Another example: “In the Notes and Phone apps, users can now record, transcribe, and summarize audio. When a recording is initiated while on a call, participants are automatically notified, and once the call ends, Apple Intelligence generates a summary to help recall key points.” Presumably, then, Apple and its partner, OpenAI, will be listening in on your conversations – even if you’re working for a competitor: say, Musk’s xAI.

Apple does address this. Apple Intelligence, it says, is “aware of your personal information without collecting your personal information.” The system uses something called Private Cloud Compute, which “can draw on larger server-based models, running on Apple silicon, to handle more complex requests for you while protecting your privacy.” Apple promises that “your data is never stored,” is “used only for your requests” and comes with a “verifiable privacy promise.”

The others

Microsoft has added something called Copilot to Windows 11, but there appears to be a difference. Microsoft’s AI tool is “a keystroke away.” The user turns it on.
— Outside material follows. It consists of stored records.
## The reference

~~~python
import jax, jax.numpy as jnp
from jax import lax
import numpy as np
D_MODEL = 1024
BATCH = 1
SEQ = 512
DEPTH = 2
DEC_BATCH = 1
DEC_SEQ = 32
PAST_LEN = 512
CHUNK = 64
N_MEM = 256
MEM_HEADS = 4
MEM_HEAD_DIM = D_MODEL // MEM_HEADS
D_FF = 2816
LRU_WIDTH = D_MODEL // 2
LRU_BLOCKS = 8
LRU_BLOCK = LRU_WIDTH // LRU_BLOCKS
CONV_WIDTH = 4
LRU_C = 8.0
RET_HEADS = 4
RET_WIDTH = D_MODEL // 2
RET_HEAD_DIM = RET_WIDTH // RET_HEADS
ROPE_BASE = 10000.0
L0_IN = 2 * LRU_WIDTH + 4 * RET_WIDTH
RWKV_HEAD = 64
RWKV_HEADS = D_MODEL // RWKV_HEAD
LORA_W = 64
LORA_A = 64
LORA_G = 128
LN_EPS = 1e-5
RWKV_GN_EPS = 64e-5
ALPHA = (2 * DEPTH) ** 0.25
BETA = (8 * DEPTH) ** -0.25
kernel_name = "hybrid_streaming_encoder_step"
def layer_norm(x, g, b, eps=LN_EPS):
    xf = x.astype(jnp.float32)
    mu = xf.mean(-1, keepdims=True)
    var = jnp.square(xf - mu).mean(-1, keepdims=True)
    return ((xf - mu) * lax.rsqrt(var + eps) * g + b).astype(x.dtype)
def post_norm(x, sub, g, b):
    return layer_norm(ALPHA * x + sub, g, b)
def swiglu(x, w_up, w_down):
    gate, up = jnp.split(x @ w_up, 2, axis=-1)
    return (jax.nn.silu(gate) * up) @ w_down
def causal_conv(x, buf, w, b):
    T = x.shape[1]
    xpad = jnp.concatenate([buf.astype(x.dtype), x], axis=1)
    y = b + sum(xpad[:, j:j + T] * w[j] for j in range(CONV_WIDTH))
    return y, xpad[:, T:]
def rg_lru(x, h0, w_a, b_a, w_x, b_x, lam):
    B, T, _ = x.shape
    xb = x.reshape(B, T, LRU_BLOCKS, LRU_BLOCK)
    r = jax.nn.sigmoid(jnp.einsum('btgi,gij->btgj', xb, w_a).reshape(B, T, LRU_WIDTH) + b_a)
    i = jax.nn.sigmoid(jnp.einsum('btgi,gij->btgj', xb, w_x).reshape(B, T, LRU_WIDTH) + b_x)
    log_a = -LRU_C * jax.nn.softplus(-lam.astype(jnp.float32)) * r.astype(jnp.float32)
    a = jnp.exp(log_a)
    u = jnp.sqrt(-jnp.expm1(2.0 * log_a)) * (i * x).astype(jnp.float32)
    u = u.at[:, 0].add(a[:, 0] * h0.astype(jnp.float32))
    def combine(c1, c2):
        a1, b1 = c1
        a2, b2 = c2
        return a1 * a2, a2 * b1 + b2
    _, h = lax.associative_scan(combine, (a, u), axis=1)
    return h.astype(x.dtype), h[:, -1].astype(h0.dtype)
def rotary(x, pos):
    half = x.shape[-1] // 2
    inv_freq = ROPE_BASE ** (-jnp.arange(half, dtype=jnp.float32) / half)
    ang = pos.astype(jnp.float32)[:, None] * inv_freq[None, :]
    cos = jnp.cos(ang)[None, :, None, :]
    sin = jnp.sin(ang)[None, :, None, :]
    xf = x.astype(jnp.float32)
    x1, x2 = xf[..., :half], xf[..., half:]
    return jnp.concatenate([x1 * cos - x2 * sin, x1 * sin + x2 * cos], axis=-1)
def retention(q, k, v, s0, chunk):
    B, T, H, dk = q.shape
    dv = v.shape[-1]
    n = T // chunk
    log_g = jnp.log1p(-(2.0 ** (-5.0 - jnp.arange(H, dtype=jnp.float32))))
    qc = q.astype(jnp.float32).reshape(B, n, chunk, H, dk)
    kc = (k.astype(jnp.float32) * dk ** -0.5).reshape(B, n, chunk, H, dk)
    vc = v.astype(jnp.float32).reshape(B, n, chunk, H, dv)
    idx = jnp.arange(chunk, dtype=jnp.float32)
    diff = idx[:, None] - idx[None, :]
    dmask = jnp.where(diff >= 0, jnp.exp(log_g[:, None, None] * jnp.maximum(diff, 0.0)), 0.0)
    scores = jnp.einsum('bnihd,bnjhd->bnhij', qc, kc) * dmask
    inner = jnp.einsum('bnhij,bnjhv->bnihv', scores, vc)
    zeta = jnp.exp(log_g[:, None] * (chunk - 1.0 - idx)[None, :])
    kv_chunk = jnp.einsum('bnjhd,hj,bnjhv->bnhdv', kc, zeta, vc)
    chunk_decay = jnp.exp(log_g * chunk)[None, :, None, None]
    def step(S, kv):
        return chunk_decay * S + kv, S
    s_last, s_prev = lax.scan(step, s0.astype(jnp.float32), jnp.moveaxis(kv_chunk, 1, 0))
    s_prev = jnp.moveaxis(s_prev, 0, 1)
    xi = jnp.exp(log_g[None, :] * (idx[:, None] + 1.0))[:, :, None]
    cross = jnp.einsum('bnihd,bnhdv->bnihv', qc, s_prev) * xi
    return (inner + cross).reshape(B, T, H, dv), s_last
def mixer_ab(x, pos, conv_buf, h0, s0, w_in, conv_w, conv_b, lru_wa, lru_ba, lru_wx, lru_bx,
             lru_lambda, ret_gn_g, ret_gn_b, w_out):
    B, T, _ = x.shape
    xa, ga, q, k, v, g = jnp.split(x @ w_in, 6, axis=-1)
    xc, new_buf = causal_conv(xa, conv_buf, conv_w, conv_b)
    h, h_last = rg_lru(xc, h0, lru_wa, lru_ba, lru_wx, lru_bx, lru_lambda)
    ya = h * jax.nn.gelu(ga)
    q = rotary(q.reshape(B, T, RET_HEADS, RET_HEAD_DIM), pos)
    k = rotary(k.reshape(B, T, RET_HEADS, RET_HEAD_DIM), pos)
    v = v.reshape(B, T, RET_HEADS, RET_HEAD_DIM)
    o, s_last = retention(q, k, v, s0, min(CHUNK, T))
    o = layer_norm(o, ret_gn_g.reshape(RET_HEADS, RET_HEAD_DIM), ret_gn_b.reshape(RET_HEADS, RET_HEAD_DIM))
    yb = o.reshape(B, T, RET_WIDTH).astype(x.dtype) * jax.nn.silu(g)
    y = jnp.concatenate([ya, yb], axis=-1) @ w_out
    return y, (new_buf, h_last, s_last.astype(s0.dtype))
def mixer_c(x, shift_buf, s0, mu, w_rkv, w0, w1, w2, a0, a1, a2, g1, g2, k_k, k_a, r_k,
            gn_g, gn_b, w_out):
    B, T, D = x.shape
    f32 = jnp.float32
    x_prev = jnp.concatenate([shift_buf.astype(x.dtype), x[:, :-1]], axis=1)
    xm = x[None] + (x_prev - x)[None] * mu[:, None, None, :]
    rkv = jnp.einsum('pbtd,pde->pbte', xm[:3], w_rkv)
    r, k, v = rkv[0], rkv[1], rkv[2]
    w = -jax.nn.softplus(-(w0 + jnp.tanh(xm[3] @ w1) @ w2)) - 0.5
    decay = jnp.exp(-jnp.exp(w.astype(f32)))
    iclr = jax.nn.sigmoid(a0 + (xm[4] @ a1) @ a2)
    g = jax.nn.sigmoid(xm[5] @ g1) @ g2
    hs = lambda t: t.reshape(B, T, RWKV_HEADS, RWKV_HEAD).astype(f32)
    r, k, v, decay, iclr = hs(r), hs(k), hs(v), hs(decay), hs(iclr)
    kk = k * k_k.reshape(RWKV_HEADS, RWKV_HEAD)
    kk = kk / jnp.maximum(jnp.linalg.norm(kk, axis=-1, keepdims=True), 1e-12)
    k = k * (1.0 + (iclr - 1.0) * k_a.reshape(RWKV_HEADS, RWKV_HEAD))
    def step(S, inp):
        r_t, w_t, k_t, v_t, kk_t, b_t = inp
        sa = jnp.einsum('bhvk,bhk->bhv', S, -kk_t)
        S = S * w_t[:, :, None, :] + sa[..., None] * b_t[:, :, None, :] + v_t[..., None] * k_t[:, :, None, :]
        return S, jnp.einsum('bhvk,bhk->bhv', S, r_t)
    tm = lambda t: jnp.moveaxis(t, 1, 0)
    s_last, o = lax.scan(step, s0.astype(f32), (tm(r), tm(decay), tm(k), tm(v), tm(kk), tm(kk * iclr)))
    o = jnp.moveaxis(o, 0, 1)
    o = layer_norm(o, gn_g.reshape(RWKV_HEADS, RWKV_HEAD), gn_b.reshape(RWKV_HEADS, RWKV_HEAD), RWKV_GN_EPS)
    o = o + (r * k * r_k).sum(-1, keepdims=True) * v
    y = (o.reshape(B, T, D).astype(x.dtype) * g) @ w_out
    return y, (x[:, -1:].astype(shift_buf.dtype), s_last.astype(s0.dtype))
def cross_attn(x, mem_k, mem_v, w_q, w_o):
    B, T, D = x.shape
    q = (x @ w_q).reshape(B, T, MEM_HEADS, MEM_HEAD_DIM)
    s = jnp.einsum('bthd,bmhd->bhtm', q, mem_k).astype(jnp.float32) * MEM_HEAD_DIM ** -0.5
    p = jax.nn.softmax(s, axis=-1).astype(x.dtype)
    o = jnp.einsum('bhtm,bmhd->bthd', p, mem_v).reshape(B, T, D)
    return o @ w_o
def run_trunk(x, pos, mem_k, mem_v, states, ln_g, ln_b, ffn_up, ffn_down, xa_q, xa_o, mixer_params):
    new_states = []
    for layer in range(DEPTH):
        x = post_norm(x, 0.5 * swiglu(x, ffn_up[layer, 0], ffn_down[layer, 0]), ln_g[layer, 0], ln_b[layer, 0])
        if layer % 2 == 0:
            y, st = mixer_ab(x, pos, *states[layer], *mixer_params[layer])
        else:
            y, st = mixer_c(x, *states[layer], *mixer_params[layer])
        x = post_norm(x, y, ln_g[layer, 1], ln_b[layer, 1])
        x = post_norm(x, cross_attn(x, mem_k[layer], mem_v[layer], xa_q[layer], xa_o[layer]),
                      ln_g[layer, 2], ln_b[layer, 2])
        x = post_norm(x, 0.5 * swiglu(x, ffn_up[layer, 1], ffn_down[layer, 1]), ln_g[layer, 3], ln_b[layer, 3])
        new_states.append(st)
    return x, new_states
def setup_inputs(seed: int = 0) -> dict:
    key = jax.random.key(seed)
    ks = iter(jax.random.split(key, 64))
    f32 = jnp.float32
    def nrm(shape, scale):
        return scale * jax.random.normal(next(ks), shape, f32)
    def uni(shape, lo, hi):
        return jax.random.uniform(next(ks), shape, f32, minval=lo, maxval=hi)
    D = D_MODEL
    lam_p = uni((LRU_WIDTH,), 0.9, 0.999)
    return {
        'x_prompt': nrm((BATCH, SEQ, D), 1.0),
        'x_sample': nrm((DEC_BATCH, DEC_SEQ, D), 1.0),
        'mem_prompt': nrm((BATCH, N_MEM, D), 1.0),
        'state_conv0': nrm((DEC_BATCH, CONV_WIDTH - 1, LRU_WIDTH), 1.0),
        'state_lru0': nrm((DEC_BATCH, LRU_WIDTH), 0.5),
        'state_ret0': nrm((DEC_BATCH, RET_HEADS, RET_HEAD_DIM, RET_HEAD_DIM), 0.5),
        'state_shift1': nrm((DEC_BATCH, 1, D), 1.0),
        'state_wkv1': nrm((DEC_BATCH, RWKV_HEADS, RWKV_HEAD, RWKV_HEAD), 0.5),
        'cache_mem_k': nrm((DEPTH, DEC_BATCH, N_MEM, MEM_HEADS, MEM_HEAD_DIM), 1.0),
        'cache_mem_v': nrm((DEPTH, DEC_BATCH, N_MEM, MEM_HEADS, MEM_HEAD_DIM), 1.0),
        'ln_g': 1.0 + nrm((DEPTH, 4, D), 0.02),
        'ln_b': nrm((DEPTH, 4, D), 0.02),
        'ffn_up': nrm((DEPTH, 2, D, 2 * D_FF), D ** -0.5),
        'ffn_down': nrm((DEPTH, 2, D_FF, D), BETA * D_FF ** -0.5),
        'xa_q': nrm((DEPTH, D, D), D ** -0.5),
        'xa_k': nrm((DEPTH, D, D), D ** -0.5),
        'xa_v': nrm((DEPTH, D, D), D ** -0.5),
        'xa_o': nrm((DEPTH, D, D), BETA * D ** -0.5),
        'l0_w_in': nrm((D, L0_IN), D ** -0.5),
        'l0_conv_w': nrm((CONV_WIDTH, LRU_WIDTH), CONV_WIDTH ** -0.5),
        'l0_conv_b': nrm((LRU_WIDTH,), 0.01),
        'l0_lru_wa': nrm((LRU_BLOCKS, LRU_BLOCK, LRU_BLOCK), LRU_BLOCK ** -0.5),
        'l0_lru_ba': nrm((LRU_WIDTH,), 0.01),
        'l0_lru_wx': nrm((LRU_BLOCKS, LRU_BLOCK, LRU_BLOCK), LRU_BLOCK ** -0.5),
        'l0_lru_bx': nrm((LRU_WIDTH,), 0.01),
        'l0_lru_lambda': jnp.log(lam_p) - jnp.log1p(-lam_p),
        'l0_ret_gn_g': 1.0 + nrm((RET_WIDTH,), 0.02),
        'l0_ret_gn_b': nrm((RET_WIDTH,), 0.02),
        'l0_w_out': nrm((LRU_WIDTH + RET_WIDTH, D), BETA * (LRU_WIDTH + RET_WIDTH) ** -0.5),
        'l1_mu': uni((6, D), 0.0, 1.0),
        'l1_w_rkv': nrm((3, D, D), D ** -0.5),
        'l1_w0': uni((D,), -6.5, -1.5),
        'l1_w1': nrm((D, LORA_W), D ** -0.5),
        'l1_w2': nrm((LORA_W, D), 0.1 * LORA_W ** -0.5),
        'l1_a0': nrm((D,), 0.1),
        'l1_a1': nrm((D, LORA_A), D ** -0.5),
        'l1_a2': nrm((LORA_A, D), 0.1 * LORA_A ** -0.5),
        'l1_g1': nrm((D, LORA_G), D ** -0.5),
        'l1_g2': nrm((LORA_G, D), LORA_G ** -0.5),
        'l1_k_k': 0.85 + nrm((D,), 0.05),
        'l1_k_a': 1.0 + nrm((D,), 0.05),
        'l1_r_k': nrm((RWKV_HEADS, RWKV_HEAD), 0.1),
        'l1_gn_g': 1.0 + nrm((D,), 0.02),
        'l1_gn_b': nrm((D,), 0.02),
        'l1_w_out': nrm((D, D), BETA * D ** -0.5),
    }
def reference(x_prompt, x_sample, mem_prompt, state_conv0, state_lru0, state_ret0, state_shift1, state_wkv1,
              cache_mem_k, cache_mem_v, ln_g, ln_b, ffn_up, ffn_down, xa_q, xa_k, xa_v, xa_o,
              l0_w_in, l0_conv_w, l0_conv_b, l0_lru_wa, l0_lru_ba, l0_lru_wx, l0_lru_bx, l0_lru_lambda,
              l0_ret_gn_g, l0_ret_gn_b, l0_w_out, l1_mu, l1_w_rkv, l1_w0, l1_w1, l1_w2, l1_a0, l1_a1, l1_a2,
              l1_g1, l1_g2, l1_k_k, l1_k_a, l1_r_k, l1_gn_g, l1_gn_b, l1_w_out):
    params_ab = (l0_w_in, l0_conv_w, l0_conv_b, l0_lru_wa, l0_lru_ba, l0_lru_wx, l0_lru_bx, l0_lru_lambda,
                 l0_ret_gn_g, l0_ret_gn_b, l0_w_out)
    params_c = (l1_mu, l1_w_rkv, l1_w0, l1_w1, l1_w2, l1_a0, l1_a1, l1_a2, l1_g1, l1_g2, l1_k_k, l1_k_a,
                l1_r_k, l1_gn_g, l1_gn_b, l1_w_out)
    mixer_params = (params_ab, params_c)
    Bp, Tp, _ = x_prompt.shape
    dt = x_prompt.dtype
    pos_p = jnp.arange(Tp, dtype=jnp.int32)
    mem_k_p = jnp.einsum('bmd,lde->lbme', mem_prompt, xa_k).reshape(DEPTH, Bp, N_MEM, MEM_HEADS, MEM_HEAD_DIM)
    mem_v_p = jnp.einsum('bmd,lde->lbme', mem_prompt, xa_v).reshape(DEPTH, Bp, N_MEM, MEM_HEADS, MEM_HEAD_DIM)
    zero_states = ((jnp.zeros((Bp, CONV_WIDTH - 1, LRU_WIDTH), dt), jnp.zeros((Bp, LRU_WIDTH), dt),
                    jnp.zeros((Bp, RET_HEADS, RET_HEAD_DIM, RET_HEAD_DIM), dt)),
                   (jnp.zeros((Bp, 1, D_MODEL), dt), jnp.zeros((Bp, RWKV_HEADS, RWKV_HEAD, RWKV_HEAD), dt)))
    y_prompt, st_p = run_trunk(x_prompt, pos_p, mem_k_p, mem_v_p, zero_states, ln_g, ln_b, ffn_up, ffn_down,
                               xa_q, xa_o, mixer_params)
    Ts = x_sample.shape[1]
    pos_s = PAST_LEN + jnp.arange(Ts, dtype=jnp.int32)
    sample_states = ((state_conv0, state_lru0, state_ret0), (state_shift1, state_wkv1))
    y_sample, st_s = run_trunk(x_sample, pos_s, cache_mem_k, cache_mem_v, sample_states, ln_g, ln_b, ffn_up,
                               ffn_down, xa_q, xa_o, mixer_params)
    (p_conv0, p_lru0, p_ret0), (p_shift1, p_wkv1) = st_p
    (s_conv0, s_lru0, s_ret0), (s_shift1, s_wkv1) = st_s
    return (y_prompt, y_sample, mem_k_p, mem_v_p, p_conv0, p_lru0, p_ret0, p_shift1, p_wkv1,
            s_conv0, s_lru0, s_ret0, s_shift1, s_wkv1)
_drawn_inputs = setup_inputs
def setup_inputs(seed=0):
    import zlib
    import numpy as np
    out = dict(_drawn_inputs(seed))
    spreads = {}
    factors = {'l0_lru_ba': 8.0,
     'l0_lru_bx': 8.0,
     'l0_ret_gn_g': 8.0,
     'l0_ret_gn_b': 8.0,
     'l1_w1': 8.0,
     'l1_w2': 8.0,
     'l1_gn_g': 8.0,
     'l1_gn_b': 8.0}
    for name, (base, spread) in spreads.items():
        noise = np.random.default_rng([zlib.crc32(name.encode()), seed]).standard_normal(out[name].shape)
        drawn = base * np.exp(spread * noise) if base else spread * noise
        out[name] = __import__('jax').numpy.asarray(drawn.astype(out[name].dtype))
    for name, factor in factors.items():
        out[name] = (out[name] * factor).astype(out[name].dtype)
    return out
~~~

That said, Microsoft has been under fire for an AI system called Recall, which takes snapshots of the computer’s screen every five seconds if the screen has changed from the previous snapshot. These snapshots, Microsoft says, are stored and analyzed on the computer, not on the cloud, and enable the user to search for text or images with “natural language,” as opposed to file names. As critics have pointed out, however, this could provide hackers with snapshots of data (passwords, bank statements, etc.).

According to the feature’s support page, the user must open Recall to use it. According to The Information, plans to make it operative by default on new Copilot Plus PCs have been scrapped. Users will now be given the option to enable it when setting up their computer.

Microsoft’s service is otherwise similar to Apple’s: help with writing, summaries, inspiration, image generation and so on.

Android has added the same sort of thing, but the marketing materials provide less detail. The developer page, however, has a section on Gemini Nano (Gemini is Google’s AI), whose operational priorities are “privacy, offline functionality, low latency, and cost.”